First Quarter Fiscal 2019 At A Glance

  • First quarter net revenue increased 2.8% to $406.6 million
  • First quarter net income was $6.4 million, compared to $9.4 million in
    the first quarter of fiscal 2018
  • First quarter Adjusted EBITDA was $46.2 million, an increase of 21.4%
    compared to the first quarter of fiscal 2018

First Quarter Fiscal 2019 Financial Results

GAAP Results

Net revenue for the first quarter of fiscal 2019 was $406.6 million, an
increase of $11.2 million, or 2.8%, over net revenue for the same period
of the prior year. Net revenue increased $7.5 million from acquisitions
that closed during and after the first quarter of the prior year and
$3.7 million from organic growth.

Net revenue consisted of:

  • Community Support Services(1) ("CSS") net revenue of $260.5
    million, an increase of 1.8% compared to the first quarter of fiscal
    2018.
  • Specialty Rehabilitation Services ("SRS") net revenue of $89.1
    million, an increase of 3.6% compared to the first quarter of fiscal
    2018.
  • Children & Family Services(1) ("CFS") net revenue of
    $38.0 million, an increase of 6.0% compared to the first quarter of
    fiscal 2018.
  • Adult Day Health ("ADH") services net revenue of $19.0 million, an
    increase of 7.4% compared to the first quarter of fiscal 2018.

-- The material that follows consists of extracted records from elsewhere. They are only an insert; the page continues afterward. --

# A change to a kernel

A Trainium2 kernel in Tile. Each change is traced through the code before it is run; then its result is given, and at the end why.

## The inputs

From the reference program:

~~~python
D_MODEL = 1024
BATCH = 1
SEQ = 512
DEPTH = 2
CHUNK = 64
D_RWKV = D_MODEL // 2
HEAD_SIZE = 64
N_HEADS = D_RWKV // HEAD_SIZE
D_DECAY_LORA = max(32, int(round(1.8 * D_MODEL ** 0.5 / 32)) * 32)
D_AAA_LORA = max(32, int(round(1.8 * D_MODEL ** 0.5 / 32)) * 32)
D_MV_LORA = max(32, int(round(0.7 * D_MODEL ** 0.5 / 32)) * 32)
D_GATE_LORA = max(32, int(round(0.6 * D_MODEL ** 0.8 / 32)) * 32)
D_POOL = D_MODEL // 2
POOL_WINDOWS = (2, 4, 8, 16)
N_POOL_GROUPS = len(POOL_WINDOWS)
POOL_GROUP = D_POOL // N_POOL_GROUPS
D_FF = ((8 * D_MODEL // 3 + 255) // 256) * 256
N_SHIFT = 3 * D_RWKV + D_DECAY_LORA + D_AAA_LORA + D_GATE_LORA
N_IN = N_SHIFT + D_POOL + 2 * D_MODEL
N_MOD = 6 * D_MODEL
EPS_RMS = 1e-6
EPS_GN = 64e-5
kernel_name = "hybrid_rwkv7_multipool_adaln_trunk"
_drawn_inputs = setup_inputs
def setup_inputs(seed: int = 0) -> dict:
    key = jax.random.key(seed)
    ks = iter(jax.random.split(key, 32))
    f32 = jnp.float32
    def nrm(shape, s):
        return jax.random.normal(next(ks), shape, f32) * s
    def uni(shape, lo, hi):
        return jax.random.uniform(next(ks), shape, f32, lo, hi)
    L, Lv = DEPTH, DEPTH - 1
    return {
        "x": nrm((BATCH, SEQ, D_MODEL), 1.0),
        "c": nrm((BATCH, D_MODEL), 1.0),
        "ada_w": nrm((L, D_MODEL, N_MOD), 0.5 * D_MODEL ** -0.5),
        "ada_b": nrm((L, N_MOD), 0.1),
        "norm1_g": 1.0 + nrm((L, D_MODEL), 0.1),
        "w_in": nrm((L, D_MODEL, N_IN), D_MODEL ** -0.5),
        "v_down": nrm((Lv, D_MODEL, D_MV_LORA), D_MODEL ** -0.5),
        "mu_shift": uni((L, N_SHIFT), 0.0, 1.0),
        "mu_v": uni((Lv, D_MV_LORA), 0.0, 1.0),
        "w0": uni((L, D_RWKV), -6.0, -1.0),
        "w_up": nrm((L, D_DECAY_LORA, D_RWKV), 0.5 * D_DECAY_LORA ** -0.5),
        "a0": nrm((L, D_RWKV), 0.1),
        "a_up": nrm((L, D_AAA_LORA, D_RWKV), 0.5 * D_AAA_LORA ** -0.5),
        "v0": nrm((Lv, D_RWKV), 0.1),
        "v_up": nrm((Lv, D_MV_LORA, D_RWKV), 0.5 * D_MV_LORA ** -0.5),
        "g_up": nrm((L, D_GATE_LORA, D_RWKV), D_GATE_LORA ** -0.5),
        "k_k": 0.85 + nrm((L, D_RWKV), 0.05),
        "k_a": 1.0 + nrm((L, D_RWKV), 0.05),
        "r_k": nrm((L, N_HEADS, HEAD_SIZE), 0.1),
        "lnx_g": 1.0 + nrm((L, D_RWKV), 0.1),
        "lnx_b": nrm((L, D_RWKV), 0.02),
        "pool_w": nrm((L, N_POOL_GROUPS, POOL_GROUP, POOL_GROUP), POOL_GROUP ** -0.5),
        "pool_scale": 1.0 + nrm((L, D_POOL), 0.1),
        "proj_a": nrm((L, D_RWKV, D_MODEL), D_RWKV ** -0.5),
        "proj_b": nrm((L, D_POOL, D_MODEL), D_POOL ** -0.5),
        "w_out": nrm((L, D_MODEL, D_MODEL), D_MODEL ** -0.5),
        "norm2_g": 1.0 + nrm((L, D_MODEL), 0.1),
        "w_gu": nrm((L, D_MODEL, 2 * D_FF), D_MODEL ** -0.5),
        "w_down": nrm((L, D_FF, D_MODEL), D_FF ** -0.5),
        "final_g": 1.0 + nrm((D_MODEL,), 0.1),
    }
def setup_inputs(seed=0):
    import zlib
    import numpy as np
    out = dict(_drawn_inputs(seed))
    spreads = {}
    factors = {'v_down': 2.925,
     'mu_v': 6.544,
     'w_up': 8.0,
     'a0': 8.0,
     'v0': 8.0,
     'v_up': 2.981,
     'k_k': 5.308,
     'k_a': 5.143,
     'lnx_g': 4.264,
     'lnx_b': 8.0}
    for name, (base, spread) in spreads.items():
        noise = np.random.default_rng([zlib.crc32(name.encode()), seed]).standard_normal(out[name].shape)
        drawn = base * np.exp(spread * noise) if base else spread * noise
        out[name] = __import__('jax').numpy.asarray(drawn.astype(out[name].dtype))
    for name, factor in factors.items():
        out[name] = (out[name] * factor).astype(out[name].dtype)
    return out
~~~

Income from operations for the first quarter of fiscal 2019 was $20.9
million, or 5.1% of net revenue, compared to $12.8 million, or 3.2% of
net revenue, for the first quarter of the prior year. The improvement in
our operating margin was driven by decreases in both direct labor costs
and general and administrative expenses as a percentage of revenue. The
decrease in direct labor costs was primarily attributable to changes in
service line revenue mix and margin improvements resulting from the
closure of under-performing programs during the last three quarters of
fiscal 2018. The decrease in general and administrative expenses as a
percentage of revenue was primarily due to our efforts to manage costs
and improve efficiencies and a decrease in expense associated with the
Company's deferred compensation plans.

Net income for the first quarter of fiscal 2019 was $6.4 million
compared to $9.4 million for the same period of the prior year. The
decrease in our net income compared to the first quarter of fiscal 2018
was primarily due to a $6.5 million tax benefit that was recorded during
the first quarter of fiscal 2018 as a result of the newly enacted Tax
Cuts and Jobs Act (the "Tax Act"), partially offset by the increase in
income from operations described above.

Basic and diluted net income per common share was $0.18 for the first
quarter of fiscal 2019, compared to $0.25 for the same period of the
prior year.

Non-GAAP Results

Adjusted EBITDA for the first quarter of fiscal 2019 was $46.2 million,
or 11.4% of net revenue, compared to Adjusted EBITDA of $38.1 million,
or 9.6% of net revenue, for the first quarter of the prior year. The
increase in our Adjusted EBITDA margin compared to the first quarter of
the prior year was attributable to the operating factors described above
except that Adjusted EBITDA for the first quarter of fiscal 2019
includes $1.2 million of losses associated with mark to market
adjustments on our company owned life insurance plans.

The Merger Agreement

On December 18, 2018, Celtic Intermediate Corp., a Delaware corporation
("Parent"), Celtic Tier II Corp., a Delaware corporation ("Merger Sub"),
and Civitas Solutions, Inc. ("Civitas"), entered into an Agreement and
Plan of Merger (the "Merger Agreement"), providing for the merger of
Merger Sub with and into Civitas (the "Merger"), with Civitas surviving
the Merger as a wholly owned subsidiary of Parent, which is owned by
funds advised by Centerbridge Partners, L.P.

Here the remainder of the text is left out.